所以就決定利用一些人類共同的缺點,搞點陰間的招數來對法她。
不過在出西門府之前,孫曉月還是問了武松一句:「是不是整個街面上的人,都知道你今日是要來殺我的。」
「是的,我這不也沒有殺嗎?你就不要一直問我了。」
武松也是被問的有些火起,難得反抗了一回說道。
「你以為我樂意問呀,我這是在確定下一步該怎麼辦?」
孫曉月白了他一眼后,就一屁股坐在了西門慶府里那花園的長凳子上,摩挲著那凳子上的雕像在思考。
武松在一旁等的心焦,就跳起來一腳踢開了這花園裡的一個石頭裝飾物說道:「這有什麼好想的,我直接把刀架在她的脖子上,看她說不說,不說,就劃一刀,再不說,就在劃一刀。我就不信,她是鐵做的,能夠忍得住。」
「閉嘴吧你,就這餿主意你都能想得出來,你怎麼不在你的臉上划幾刀,不說你划刀子她說不說,要是你的力度沒有掌握好,就把她個划死了,你看那陪命嗎?」
孫曉月對於武松真的沒有病都要被氣出病來了。
也就沒有聽清出武松嘟囔著說道:「我划的可准了,師傅讓我劃開一寸,我是不會劃開兩寸的。

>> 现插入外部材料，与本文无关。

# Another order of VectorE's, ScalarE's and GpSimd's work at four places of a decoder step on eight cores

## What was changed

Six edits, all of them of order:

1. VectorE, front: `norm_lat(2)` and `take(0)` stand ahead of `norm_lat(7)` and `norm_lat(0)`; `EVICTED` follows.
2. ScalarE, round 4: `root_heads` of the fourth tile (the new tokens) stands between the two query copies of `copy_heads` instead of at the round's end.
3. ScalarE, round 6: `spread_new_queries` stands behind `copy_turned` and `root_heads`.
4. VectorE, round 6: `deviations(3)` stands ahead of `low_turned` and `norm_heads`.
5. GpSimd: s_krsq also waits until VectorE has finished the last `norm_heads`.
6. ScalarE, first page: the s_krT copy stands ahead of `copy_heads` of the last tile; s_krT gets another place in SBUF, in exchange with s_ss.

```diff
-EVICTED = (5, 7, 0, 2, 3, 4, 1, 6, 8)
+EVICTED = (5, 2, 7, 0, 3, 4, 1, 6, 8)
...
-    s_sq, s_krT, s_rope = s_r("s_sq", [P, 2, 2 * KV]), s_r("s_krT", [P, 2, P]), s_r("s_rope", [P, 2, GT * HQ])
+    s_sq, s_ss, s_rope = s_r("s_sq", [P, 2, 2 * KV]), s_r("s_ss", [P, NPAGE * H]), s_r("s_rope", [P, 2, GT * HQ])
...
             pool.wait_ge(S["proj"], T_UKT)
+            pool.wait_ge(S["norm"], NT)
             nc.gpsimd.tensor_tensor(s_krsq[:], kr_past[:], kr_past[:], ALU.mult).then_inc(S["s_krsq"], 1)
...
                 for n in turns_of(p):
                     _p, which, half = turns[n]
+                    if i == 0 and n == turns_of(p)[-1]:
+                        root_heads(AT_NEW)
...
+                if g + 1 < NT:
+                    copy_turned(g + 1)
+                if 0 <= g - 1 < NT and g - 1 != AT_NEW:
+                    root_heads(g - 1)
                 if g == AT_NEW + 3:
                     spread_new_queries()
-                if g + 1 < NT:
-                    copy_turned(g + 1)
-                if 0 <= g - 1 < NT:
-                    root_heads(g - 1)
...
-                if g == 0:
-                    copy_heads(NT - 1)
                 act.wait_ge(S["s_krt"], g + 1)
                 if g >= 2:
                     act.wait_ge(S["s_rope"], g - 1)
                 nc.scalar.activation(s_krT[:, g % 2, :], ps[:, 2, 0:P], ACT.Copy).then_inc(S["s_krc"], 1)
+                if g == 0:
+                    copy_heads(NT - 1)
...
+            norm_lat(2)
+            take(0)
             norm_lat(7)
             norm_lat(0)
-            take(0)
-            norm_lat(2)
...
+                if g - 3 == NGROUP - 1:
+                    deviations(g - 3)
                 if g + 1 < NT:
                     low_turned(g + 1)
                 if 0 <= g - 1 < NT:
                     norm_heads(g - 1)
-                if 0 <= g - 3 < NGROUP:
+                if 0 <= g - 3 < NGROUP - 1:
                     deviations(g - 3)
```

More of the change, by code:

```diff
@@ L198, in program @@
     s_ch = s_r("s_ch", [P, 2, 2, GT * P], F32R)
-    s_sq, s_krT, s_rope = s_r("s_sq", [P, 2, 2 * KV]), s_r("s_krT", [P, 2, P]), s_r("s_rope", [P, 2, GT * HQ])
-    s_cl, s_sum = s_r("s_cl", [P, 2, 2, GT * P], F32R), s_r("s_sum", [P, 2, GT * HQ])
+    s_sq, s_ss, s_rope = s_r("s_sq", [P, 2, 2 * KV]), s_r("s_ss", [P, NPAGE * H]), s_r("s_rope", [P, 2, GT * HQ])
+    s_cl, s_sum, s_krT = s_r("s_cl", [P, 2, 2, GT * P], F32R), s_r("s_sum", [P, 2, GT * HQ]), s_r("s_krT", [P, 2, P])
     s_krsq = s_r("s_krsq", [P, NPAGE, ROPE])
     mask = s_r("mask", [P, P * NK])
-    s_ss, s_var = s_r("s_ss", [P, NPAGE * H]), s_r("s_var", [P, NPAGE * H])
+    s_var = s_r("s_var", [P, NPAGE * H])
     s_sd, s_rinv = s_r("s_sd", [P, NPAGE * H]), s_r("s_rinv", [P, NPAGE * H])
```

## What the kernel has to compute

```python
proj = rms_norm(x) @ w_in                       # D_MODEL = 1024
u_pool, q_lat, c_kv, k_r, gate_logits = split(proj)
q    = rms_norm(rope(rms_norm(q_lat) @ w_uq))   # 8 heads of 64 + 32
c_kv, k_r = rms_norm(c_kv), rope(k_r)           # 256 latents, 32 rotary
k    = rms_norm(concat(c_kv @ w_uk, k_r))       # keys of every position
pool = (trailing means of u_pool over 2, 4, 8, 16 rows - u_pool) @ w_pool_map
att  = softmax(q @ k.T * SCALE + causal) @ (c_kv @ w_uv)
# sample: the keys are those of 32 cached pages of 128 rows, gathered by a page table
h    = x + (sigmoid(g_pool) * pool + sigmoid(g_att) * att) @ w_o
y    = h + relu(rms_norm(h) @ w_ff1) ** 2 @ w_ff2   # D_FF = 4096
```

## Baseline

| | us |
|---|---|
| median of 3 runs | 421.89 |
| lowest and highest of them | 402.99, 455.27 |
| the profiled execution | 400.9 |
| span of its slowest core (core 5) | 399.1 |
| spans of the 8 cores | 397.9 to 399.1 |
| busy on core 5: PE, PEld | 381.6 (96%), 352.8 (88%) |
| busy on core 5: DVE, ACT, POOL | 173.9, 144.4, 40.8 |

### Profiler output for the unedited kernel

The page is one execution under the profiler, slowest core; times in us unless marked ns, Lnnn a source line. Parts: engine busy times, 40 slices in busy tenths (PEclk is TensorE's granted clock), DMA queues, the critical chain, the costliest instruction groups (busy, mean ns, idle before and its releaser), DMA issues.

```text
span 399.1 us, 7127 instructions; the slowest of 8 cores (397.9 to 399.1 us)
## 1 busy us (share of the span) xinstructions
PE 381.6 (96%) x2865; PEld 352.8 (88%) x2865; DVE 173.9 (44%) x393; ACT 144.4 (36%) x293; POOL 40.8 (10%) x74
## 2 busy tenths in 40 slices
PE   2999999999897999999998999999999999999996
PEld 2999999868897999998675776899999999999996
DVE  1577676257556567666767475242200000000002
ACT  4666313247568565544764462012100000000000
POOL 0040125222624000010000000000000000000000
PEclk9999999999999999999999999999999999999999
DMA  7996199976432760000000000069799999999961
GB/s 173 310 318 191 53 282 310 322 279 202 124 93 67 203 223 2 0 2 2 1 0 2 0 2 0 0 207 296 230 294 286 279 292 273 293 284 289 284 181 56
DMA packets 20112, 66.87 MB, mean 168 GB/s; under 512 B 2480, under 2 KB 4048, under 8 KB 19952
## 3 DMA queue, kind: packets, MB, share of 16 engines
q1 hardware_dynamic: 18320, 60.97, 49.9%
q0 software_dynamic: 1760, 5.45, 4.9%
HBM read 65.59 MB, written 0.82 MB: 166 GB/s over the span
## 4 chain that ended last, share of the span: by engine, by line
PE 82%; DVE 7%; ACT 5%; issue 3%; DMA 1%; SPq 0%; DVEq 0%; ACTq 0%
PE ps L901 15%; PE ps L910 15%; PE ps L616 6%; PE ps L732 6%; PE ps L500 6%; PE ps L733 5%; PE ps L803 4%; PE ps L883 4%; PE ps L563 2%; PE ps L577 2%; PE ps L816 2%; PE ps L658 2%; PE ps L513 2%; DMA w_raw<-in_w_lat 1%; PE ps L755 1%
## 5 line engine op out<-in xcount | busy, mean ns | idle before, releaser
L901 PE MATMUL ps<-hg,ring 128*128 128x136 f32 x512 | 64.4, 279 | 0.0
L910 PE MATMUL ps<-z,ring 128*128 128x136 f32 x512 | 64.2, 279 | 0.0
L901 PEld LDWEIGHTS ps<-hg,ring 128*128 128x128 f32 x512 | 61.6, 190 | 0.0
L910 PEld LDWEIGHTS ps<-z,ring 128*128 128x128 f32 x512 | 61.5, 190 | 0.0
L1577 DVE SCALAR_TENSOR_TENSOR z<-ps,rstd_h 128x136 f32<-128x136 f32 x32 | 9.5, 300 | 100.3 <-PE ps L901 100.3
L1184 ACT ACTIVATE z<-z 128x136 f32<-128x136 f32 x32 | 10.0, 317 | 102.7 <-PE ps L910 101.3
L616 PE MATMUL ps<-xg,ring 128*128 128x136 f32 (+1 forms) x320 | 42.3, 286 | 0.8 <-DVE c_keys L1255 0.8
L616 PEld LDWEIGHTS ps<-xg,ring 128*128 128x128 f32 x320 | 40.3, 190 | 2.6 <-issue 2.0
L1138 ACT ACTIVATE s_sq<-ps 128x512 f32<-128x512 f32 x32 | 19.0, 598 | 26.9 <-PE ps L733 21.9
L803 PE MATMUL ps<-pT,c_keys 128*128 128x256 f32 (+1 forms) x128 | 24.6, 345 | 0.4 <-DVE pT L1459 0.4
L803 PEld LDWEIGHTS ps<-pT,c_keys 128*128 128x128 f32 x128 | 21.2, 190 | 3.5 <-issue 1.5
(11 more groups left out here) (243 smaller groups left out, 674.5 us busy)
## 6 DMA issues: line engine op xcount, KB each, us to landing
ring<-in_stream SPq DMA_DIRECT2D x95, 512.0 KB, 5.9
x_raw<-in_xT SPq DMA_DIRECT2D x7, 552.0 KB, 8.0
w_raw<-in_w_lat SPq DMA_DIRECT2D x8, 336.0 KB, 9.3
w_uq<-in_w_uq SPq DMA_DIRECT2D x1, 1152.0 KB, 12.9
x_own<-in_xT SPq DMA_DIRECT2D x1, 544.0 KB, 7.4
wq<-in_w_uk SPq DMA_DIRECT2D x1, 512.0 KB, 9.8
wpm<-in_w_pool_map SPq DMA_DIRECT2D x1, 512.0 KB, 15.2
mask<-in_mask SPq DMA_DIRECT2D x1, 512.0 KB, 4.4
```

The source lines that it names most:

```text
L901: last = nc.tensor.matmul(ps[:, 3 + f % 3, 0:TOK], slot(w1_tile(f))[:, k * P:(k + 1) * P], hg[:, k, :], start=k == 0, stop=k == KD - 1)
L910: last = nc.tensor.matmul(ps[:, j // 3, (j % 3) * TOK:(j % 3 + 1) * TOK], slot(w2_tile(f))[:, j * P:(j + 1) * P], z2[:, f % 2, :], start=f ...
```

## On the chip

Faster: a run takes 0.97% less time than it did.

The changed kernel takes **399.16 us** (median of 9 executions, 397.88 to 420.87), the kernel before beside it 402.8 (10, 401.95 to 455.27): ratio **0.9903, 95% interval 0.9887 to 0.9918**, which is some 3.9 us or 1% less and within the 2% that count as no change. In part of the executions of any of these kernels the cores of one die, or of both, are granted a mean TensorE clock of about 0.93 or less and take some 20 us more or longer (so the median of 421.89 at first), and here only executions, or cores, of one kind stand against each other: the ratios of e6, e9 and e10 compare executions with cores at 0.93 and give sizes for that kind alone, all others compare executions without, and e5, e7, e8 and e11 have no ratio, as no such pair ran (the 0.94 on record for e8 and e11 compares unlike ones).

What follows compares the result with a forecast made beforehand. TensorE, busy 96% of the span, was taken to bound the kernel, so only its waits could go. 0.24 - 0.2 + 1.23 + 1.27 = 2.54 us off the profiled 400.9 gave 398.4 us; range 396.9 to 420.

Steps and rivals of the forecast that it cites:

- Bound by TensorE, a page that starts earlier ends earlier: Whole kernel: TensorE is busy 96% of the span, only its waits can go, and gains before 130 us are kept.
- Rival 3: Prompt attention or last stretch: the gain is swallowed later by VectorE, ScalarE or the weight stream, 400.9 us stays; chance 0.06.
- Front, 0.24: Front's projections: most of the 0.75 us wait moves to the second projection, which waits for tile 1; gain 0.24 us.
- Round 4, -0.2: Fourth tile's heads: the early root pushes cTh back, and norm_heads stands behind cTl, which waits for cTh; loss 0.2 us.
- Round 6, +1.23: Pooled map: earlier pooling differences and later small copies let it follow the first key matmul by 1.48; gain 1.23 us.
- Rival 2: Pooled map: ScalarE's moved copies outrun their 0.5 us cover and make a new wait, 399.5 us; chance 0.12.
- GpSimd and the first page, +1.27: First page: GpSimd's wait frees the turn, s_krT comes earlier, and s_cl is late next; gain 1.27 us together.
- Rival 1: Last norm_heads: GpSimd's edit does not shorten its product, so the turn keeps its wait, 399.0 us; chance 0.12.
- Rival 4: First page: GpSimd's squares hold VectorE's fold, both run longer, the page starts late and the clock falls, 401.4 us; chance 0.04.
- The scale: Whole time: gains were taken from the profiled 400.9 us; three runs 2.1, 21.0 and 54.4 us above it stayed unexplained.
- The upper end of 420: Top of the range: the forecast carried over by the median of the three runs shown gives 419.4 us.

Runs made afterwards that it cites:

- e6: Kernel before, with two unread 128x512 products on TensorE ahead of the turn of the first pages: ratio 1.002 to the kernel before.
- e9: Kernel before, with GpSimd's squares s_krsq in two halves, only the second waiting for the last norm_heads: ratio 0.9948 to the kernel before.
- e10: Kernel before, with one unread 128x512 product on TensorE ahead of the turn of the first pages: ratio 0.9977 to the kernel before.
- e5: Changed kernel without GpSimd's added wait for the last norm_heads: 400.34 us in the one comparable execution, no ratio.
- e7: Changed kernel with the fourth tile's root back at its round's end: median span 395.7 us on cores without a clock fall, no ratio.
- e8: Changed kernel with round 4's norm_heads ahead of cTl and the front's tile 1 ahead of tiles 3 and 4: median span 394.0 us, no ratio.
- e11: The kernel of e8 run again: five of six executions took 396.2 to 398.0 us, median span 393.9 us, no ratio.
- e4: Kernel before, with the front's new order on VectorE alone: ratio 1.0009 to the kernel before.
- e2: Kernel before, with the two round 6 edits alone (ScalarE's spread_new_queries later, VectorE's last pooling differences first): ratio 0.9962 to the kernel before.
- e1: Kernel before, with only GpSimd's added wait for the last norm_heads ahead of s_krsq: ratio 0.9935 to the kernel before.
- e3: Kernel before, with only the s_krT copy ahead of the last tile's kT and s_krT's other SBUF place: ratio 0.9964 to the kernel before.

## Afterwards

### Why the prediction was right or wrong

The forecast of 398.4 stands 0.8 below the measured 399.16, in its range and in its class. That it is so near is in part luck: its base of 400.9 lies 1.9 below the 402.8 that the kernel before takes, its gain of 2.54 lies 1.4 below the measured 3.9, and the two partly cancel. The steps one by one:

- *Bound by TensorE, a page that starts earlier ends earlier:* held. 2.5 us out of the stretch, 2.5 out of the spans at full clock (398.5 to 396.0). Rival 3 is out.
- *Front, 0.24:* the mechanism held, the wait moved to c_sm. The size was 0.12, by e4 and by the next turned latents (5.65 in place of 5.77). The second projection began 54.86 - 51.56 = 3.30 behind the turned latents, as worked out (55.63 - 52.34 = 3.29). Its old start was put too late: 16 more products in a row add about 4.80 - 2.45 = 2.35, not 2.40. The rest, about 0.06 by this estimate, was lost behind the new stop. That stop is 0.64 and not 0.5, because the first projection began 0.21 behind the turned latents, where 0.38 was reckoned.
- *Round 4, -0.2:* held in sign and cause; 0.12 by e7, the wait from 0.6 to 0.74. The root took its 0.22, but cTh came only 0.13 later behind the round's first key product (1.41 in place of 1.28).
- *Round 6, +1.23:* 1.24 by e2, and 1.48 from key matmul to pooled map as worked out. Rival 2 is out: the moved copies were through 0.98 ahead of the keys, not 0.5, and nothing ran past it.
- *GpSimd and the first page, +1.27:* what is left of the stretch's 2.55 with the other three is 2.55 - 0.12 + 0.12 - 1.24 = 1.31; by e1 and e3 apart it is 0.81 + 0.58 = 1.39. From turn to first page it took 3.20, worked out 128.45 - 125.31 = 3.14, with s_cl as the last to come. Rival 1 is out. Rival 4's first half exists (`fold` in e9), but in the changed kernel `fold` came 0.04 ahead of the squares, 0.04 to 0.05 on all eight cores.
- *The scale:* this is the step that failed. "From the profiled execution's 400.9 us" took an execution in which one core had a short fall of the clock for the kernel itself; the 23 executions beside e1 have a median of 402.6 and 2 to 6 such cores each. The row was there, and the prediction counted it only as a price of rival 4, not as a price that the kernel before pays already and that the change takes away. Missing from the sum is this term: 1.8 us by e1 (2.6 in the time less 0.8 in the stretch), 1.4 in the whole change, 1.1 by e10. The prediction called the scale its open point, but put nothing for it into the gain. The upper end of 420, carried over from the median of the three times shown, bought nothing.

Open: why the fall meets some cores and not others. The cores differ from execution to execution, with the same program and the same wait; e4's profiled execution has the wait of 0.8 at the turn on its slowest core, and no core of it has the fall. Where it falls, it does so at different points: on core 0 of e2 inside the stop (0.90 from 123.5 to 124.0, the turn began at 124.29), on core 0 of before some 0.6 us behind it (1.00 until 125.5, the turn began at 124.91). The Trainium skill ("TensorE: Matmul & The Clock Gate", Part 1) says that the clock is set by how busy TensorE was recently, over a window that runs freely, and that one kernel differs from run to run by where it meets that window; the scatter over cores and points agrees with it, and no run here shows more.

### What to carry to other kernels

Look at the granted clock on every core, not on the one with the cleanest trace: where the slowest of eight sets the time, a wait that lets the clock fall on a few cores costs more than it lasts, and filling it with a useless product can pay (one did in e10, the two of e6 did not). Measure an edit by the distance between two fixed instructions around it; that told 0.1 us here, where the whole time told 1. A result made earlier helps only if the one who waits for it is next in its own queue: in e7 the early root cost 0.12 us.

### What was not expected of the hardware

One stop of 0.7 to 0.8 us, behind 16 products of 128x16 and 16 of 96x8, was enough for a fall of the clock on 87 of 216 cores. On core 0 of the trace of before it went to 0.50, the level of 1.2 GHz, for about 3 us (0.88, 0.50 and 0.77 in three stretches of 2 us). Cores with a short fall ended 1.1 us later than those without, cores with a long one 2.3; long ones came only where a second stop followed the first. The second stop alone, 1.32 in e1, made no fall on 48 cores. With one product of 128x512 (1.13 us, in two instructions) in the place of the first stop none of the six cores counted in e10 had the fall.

」
「你在嘟囔什麼?」
「沒什麼?你想好了有什麼好主意沒有?」
武松為了避免麻煩,就直接跳過了潘金蓮的問題。
「有了,你去那西門慶的屋子裡給我找一些男裝出來,我就改了男裝和你一起回店裡去,路上必然是有人問你,二郎,你可是殺了潘金蓮那惡婦,你怎麼說?」
「我說,我說?」
武松還第一次聽到有人自己叫自己惡婦是如此的氣定神閑,被這氣勢給嚇住了,以至於腦子都忘記了思考。